The reason Verlet (and derived methods) are often better than RK4 for long term prediction (like full orbits) is that they are symplectic, that is, conserve momentum which RK4 does not. Thus Verlet will give a better behavior even after it diverges (a realistic simulation but with an error in it) whereas RK will give a non-physical behavior once it diverges.
Also: make sure you are using floating point as good as you can. Don't use distances in meters in the solar system, since the precision of floating point numbers is much better in the 0..1 interval. Using AU or some other normalized scale is much better than using meters. As suggested on the other topic, ensure you use an epoch for the time to avoid accumulating errors when adding time steps.
Such simulations are notoriously unreliable. Rounding errors accumulate and introduce instability. Increasing precision doesn't help much; the problem is that you (have to) use a finite step size and nature uses a zero step size.
You can reduce the problem by reducing the step size, so it takes longer for the errors to become apparent. If you are not doing this in real time, you can use a dynamic step size which reduces if two or more bodies are very close.
One thing I do with these kinds of simulations is "re-normalise" after each step to make the total energy the same. The sum of gravitational plus kinetic energy for the system as a whole should be a constant (conservation of energy). Work out the total energy after each step, and then scale all the object speeds by a constant amount to keep the total energy a constant. This at least keeps the output looking more plausible. Without this scaling, a tiny amount of energy is either added to or removed from the system after each step, and orbits tend to blow up to infinity or spiral into the sun.
Very simple changes that will improve things (proper usage of floating point values)

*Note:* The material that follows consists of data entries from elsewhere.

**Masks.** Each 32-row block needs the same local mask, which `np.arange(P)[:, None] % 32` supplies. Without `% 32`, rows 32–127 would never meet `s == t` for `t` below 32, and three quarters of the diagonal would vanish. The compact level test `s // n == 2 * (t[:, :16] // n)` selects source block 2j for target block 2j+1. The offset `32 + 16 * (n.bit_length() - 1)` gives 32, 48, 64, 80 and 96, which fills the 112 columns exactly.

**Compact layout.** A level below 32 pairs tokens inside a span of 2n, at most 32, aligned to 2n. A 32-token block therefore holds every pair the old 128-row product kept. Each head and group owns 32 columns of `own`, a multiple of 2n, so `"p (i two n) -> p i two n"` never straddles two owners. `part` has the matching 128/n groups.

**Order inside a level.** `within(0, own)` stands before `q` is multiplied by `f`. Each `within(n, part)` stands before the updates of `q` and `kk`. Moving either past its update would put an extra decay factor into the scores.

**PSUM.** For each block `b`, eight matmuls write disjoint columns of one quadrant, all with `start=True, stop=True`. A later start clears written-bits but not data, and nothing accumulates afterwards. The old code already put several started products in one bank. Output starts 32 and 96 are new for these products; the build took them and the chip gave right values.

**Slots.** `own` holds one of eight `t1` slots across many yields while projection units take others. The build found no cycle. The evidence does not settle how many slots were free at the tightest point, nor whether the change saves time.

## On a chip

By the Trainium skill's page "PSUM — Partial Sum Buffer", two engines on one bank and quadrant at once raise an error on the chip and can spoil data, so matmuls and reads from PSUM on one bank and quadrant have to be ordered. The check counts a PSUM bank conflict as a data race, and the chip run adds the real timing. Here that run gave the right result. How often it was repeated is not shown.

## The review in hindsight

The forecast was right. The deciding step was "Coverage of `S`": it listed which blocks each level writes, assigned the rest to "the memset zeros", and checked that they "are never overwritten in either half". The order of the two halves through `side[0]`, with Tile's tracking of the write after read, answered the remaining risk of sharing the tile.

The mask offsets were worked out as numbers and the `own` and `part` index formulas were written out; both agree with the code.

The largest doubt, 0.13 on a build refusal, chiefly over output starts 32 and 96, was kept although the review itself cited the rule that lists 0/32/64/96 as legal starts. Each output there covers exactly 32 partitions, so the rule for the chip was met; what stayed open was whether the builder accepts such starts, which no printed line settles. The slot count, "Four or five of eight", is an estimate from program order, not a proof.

Change the unit system, to use as much mantissa bits as possible. Using meters, you're doing it wrong... Use AU, as suggested above. Even better, scale things so that the solar system fits in a 1x1x1 box
Already said in an other post : your time, compute it as time = epoch_count * time_step, not by adding ! This way, you avoid accumulating errors.
When doing a summation of several values, use a high precision sum algorithm, like Kahan summmation. In python, math.fsum does it for you.
Shouldn't the force decomposition be
th = atan(b, a);
return Vector2(cos(th) * fg, sin(th) * fg)
(see http://www.physicsclassroom.com/class/vectors/Lesson-3/Resolution-of-Forces or https://fiftyexamples.readthedocs.org/en/latest/gravity.html#solution)
BTW: you take the square root to calculate the distance, but you actually need the squared distance...
Why not simplify
r = math.sqrt(a*a + b*b)
fg = (self.G * b1.m * b2.m) / pow(r, 2)
to
r2 = a*a + b*b
fg = (self.G * b1.m * b2.m) / r2
I am not sure about python, but in some cases you get more precise calculations for intermediate results (Intel CPUs support 80 bit floats, but when assigning to variables, they get truncated to 64 bit):
Floating point computation changes if stored in intermediate "double" variable
It is not quite clear in what frame of reference you have your planet coordinates and velocities. If it is in heliocentric frame (the frame of reference is tied to the Sun), then you have two options: (i) perform calculations in non-inertial frame of reference (the Sun is not motionless), (ii) convert positions and velocities into the inertial barycentric frame of reference. If your coordinates and velocities are in barycentric frame of reference, you must have coordinates and velocities for the Sun as well.